There is a curly-head LURKER out there who has been waiting for this post for many days now so I hope it is all that she hoped it would be!!!! YOU know who you are LURKER!
You see, the LURKER was the inspiration behind this post. I have known her since she was a young girl still in high school and though almost 20 years separate us in age, she is one of my dearest friends and as close to having a daughter as I am ever likely to come it seems. Even so, it occurred to me that I might very well be her best friend. This struck me as somewhat odd considering the difference in our ages, and I found myself wondering if I was right or not regarding the role I play in her life and this thought led me to an even bigger thought....as well as I believe I know her, maybe I really don't know her at all.
I was thrown into a bit of a tizzy as I thought this thought. I realized that even though I've always felt that she and I were extremely close and in some ways we are, suddenly it became clear to me that there are some definite GAPS in what I know about her. Now I know many of you are thinking, "There goes Ms. Just Write Now losing her mind 'cause she ain't all up in somebody's bizness." Though I will admit to a bit of nosiness, I assure you all that that is not the case in this situation. As I thought about my sister/daughter/friend I was astonished to realize that since she graduated college and moved to DC, I know very little about her new life. For instance, I don't know who her friends are and I always knew before. I don't know even who her BEST FRIEND is and considering the nature of our relationship, I find this unacceptable.
She and I spoke last week about this and other things that I no longer know about her, and she too was a bit taken aback to realize how much our relationship and the way we interact has changed. At one point, if she had decided to run away from home, I would have been the person who could have told you why she left, where she would go, and to whom she would turn for assistance. I was shocked to realize at this point that I MIGHT be able to give a motive but might be hard-pressed to do that even.
As I thought about this as it relates to others with whom I have significant relationships, I realized that in just about every case, there are HUGE gaps in how well I know people I love. Therefore, I have resolved this year to really and truly strive to know better those I care about. I will make the effort to become a real part of their lives. I will include them more deeply in my life. I will learn their truest self and share parts of my true self that they might not know exist. Above all else, I will no longer be content with the superficiality that I have allowed to define my relationships.
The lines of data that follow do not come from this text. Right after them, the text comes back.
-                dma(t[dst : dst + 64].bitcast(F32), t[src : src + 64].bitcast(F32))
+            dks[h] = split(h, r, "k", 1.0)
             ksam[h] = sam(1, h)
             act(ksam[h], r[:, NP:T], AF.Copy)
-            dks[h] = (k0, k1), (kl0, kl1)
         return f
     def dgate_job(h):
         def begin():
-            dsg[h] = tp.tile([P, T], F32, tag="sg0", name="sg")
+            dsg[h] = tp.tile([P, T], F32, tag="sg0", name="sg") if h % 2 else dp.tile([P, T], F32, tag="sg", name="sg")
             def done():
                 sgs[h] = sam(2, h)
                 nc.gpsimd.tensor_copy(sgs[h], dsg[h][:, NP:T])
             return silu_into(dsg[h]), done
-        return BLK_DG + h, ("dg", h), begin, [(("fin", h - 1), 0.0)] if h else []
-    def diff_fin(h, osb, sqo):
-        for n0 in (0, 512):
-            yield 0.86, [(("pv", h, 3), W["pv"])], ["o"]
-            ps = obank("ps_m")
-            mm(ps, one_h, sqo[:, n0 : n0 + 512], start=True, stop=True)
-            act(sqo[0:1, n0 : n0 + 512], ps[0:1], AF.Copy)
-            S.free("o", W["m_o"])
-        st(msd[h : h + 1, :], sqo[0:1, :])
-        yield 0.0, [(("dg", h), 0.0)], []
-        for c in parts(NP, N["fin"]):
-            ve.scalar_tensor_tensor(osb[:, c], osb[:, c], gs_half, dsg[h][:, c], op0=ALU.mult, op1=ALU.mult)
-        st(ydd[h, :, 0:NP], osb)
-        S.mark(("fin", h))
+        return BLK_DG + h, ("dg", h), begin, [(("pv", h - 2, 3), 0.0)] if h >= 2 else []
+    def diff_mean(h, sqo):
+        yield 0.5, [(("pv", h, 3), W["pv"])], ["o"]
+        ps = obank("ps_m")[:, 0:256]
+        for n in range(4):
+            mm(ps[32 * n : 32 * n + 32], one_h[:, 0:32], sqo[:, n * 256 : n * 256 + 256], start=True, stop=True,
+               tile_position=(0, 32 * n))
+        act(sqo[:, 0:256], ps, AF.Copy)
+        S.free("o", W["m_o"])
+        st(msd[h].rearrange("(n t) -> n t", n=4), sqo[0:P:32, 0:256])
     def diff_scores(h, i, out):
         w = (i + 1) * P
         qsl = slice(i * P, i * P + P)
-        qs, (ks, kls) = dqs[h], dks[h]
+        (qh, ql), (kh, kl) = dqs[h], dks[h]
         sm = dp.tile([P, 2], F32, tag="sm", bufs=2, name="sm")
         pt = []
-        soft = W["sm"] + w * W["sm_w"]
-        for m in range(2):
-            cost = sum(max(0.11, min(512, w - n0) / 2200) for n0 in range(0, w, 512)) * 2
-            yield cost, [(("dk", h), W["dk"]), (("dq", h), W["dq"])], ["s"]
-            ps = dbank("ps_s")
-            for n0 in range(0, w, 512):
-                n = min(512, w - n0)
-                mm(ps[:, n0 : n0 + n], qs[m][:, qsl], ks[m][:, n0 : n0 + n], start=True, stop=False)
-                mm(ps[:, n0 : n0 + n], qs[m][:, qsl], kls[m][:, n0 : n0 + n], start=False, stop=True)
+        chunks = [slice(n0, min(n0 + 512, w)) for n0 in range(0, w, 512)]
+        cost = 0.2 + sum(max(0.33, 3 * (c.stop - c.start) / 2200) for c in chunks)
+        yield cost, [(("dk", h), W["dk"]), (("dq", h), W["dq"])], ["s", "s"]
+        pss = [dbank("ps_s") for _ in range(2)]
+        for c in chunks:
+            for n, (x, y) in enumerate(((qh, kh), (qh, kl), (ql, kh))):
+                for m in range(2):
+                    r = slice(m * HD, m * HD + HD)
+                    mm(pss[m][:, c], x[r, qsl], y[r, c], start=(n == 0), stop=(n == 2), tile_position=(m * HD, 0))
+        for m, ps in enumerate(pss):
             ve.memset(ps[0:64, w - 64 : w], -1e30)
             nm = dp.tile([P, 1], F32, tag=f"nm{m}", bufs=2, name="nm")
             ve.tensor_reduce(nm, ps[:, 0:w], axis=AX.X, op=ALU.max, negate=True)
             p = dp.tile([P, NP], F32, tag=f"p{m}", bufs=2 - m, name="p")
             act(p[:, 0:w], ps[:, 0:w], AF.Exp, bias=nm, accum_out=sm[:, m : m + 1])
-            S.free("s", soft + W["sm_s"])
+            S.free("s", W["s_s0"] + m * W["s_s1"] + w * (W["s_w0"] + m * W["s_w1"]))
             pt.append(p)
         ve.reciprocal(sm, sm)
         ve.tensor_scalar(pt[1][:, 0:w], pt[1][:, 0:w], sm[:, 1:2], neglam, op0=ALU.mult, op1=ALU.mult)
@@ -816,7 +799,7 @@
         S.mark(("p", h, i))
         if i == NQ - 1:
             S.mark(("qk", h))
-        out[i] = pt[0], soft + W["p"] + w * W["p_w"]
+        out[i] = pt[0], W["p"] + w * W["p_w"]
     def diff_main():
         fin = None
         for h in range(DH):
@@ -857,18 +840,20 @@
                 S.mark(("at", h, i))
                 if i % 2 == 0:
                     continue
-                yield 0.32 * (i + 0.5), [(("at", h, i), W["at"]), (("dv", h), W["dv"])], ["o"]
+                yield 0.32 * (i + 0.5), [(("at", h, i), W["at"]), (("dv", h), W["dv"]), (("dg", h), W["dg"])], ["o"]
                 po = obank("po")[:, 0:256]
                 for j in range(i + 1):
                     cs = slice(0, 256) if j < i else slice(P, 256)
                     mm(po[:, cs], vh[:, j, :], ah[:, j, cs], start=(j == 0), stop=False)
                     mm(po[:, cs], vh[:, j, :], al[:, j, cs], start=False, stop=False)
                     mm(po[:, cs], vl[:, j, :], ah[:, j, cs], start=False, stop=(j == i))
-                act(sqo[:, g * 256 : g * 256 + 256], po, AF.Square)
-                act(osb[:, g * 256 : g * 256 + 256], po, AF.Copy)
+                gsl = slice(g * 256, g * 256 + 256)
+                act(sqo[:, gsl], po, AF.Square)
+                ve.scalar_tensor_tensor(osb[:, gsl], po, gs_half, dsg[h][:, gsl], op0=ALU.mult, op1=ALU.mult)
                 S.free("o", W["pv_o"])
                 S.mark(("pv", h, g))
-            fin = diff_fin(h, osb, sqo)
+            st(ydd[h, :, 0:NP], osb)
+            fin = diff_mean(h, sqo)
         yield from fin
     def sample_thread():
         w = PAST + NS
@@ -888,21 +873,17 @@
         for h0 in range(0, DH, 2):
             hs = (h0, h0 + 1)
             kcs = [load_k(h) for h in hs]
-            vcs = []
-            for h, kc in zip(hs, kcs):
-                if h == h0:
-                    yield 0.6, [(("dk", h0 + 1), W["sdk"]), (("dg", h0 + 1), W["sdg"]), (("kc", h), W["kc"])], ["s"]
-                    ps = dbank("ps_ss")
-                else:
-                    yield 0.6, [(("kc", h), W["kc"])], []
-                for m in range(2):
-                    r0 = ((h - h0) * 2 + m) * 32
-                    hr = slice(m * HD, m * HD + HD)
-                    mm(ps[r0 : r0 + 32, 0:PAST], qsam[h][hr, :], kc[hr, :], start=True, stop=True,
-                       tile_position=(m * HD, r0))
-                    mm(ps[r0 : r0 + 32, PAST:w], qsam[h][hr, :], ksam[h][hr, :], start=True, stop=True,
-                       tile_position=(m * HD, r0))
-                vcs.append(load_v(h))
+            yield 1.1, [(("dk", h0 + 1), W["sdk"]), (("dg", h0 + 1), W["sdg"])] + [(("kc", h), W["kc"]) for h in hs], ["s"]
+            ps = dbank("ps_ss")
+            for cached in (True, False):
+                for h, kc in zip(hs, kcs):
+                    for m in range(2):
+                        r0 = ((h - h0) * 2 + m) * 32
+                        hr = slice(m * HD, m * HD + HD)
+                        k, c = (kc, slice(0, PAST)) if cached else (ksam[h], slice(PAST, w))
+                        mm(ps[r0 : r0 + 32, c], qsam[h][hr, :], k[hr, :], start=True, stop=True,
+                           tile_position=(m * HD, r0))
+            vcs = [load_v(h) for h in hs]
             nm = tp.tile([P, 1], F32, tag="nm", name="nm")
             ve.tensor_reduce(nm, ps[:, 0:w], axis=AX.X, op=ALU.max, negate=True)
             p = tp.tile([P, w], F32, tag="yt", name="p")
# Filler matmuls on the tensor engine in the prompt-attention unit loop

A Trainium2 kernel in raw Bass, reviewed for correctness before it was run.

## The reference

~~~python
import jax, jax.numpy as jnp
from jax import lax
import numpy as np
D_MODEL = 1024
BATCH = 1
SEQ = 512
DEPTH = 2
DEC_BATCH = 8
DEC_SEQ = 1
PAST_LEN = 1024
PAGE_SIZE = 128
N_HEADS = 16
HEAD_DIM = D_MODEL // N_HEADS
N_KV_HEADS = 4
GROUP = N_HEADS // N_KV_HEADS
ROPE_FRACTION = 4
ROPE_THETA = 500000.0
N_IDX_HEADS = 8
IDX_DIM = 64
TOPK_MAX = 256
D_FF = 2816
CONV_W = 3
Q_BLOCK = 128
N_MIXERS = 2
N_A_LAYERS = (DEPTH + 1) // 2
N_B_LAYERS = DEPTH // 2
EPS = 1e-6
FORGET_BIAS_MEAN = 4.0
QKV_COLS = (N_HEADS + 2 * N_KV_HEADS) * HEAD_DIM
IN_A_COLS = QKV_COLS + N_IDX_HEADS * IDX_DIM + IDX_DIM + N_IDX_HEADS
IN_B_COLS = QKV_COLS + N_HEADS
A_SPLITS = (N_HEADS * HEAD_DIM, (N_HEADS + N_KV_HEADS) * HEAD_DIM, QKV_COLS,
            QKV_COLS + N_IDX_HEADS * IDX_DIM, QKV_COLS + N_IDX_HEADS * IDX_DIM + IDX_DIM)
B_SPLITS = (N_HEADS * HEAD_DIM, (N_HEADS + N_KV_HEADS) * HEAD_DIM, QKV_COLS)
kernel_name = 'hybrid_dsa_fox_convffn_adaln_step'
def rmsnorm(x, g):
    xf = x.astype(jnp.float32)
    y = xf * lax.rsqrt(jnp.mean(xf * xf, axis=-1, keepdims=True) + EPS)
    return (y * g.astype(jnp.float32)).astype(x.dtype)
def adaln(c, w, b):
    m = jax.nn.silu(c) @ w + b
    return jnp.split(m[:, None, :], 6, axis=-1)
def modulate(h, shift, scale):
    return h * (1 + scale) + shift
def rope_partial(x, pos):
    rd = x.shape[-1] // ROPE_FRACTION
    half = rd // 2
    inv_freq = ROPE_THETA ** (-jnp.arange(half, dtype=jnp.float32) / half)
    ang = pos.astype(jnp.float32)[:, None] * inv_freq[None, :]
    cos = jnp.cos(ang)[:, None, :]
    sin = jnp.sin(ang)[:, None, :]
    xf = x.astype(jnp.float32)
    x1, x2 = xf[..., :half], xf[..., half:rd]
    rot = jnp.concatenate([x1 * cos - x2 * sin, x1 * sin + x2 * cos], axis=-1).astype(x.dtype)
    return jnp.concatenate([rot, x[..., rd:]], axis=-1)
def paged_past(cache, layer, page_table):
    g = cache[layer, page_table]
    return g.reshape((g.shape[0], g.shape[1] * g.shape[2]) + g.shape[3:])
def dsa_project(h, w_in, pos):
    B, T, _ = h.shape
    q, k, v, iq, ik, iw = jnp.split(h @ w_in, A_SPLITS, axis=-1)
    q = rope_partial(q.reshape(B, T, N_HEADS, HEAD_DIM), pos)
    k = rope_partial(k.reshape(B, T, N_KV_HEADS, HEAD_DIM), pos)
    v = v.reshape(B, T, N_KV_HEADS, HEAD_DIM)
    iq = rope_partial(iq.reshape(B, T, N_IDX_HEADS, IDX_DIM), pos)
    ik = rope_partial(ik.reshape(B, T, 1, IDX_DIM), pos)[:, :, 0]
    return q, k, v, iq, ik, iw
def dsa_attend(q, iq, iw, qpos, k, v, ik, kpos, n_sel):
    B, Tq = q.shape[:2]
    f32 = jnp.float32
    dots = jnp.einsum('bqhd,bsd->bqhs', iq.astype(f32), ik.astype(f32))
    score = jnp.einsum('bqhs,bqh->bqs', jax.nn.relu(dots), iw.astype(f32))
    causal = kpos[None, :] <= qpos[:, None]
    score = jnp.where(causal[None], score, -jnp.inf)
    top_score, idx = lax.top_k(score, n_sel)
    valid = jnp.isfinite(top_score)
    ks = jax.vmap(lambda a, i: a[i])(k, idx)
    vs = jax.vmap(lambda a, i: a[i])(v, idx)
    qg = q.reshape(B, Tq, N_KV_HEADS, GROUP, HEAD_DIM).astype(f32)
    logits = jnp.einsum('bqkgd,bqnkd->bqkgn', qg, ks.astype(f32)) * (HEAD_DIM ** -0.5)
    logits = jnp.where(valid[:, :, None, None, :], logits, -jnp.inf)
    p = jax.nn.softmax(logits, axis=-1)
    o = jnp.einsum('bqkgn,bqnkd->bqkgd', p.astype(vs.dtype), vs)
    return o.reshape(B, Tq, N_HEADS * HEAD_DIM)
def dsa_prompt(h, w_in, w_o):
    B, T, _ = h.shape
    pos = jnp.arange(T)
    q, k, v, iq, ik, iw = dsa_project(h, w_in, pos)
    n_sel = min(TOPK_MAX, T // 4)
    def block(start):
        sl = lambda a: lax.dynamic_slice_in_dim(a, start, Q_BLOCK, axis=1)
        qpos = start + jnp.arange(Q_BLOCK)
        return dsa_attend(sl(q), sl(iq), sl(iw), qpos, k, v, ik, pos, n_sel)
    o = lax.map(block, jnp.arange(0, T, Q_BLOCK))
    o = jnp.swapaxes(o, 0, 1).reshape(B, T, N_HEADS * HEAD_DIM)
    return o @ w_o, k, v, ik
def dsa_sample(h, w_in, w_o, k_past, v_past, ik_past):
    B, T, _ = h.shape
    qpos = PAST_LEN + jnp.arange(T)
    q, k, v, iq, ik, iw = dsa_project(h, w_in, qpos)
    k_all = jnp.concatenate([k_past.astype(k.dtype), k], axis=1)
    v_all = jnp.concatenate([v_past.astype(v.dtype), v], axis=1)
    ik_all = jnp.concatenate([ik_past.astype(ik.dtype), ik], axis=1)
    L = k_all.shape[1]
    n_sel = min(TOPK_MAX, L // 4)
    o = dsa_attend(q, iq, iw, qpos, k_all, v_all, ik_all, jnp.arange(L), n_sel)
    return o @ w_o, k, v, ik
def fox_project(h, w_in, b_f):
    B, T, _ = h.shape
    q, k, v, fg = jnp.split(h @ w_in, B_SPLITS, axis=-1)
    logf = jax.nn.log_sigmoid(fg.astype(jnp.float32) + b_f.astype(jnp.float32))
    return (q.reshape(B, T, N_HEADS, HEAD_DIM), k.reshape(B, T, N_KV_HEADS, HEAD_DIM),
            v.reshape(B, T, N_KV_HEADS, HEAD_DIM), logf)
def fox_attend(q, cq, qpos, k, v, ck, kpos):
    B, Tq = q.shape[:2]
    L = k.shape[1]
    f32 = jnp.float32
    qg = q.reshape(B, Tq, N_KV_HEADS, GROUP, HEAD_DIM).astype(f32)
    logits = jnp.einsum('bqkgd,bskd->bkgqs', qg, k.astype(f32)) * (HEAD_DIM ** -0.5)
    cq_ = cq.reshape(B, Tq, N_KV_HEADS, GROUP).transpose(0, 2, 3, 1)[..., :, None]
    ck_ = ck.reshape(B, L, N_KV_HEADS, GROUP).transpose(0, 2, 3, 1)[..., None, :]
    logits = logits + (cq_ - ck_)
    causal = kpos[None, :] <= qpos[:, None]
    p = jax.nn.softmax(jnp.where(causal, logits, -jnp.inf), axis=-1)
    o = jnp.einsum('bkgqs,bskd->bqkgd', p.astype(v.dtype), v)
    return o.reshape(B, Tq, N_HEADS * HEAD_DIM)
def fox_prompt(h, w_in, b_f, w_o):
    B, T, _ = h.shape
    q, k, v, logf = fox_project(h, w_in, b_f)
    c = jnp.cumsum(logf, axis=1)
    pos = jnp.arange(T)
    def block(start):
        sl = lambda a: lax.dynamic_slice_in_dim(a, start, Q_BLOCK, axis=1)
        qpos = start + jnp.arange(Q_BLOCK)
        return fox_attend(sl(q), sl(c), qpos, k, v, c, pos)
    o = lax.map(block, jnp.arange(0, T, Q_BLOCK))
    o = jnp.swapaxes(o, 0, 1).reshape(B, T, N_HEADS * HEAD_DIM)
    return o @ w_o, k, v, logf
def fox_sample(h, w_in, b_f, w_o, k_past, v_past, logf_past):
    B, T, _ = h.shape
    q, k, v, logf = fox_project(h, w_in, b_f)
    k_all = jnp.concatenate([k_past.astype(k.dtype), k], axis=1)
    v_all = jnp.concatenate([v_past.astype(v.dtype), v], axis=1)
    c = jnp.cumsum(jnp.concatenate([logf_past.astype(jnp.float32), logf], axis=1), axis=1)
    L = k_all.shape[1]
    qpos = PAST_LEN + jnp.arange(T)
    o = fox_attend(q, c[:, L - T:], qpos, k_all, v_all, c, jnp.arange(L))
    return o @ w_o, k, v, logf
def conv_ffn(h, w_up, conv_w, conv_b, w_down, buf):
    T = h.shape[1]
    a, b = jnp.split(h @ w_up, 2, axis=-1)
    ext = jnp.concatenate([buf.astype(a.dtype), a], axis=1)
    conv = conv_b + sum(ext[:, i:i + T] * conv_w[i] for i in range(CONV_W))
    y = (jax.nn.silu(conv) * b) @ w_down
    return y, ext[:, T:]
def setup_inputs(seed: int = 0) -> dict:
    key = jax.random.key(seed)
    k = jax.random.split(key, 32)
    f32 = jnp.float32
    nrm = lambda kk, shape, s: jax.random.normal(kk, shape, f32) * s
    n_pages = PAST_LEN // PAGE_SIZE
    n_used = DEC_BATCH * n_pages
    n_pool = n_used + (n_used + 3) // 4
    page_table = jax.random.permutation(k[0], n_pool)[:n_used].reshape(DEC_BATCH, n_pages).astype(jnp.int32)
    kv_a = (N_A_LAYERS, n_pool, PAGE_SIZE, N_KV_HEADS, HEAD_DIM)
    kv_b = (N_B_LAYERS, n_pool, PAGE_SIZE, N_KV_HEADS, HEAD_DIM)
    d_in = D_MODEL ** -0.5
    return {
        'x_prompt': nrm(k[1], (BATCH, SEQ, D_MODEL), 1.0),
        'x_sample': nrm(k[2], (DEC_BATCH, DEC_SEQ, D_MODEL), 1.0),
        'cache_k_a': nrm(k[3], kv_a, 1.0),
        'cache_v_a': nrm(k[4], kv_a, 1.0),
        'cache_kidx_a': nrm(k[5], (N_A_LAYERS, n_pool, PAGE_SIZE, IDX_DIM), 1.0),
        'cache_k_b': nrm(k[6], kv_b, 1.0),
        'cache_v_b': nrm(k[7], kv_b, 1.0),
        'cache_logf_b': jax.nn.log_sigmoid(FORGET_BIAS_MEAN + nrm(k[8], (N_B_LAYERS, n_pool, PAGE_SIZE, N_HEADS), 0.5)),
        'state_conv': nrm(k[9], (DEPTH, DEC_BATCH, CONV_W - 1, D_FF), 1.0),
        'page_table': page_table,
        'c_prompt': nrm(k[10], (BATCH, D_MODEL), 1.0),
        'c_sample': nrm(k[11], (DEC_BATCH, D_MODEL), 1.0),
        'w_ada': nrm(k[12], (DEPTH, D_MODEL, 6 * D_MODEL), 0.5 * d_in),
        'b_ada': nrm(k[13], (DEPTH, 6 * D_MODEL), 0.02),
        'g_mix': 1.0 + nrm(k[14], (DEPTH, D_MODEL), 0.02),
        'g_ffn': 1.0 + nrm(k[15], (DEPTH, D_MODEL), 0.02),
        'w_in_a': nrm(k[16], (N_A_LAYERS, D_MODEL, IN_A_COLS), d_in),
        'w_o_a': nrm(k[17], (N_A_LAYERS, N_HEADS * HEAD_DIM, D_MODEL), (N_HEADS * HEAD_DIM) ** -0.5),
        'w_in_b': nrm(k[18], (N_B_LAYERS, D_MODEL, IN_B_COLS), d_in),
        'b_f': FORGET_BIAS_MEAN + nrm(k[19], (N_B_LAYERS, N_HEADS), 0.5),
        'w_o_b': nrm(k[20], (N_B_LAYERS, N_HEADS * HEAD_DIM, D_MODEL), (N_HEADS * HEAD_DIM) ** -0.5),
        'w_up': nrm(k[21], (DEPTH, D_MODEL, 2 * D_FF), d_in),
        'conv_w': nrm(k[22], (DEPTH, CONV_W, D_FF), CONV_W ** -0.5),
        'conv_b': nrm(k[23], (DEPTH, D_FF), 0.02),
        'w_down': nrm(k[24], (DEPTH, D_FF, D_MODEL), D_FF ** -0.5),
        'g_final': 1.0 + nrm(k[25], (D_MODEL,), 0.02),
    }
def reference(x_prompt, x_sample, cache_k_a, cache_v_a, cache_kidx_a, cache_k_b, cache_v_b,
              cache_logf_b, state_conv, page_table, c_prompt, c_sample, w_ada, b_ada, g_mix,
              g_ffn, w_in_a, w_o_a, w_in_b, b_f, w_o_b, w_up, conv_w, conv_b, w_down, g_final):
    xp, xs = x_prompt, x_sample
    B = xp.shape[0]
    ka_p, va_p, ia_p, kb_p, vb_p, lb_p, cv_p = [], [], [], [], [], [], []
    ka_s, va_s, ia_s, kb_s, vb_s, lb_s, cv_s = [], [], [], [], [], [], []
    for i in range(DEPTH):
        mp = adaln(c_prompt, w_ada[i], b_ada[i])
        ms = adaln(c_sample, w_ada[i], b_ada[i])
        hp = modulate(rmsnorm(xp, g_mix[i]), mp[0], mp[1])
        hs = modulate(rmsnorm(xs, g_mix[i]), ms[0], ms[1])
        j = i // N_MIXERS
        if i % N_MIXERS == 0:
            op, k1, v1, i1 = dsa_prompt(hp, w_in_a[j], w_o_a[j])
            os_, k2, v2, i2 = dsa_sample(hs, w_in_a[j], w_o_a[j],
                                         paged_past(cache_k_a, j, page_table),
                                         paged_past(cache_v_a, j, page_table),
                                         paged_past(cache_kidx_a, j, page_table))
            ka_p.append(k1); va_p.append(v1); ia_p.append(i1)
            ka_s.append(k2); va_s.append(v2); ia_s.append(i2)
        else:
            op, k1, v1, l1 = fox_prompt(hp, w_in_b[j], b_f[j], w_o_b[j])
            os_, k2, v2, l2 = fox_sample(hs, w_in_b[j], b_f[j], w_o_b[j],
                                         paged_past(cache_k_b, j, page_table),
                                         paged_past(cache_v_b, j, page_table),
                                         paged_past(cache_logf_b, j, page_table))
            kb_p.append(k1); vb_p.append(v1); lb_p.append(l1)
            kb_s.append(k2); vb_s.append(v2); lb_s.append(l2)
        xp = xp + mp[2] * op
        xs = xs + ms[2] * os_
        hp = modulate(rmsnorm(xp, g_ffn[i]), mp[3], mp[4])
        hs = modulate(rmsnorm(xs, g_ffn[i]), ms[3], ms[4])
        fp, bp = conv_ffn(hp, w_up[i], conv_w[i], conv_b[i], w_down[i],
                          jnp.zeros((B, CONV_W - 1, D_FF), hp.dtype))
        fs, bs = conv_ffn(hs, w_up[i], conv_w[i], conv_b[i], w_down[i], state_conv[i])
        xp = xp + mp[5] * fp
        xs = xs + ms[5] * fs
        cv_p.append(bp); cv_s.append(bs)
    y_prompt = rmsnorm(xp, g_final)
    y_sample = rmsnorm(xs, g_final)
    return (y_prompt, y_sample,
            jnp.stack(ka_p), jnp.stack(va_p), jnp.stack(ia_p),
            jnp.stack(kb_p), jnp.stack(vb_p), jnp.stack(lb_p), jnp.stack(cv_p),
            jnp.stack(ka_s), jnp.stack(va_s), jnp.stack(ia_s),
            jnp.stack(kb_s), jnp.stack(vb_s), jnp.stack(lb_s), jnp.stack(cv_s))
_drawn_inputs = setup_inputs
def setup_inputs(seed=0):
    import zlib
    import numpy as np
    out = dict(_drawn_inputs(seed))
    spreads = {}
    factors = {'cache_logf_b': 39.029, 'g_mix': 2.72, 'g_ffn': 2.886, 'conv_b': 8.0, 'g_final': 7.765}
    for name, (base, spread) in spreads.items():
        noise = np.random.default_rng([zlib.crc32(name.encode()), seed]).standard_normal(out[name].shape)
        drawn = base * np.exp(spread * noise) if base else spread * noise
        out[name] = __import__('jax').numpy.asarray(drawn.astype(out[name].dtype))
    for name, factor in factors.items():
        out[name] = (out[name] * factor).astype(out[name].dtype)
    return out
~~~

For some this will be a welcome change. For others it may feel like an invasion of privacy! For me, it will move me one step closer to being the person I want to be: One who is truly engaged and actively participating FULLY in the blessing of life!
Happy Birthday #54 to ME!
9 months ago
1 comments:
Ms. Just Write Now,
I think if the curly headed lurker were to read this blog, she might think you are wrong for putting her on blast like this! LOL! But I think she would agree that you are one of her closest and most dearest friends (and that circle is extremely small) she is very excited about getting to know you even more as well!
But, of course, that's IF the curly headed lurker were reading this.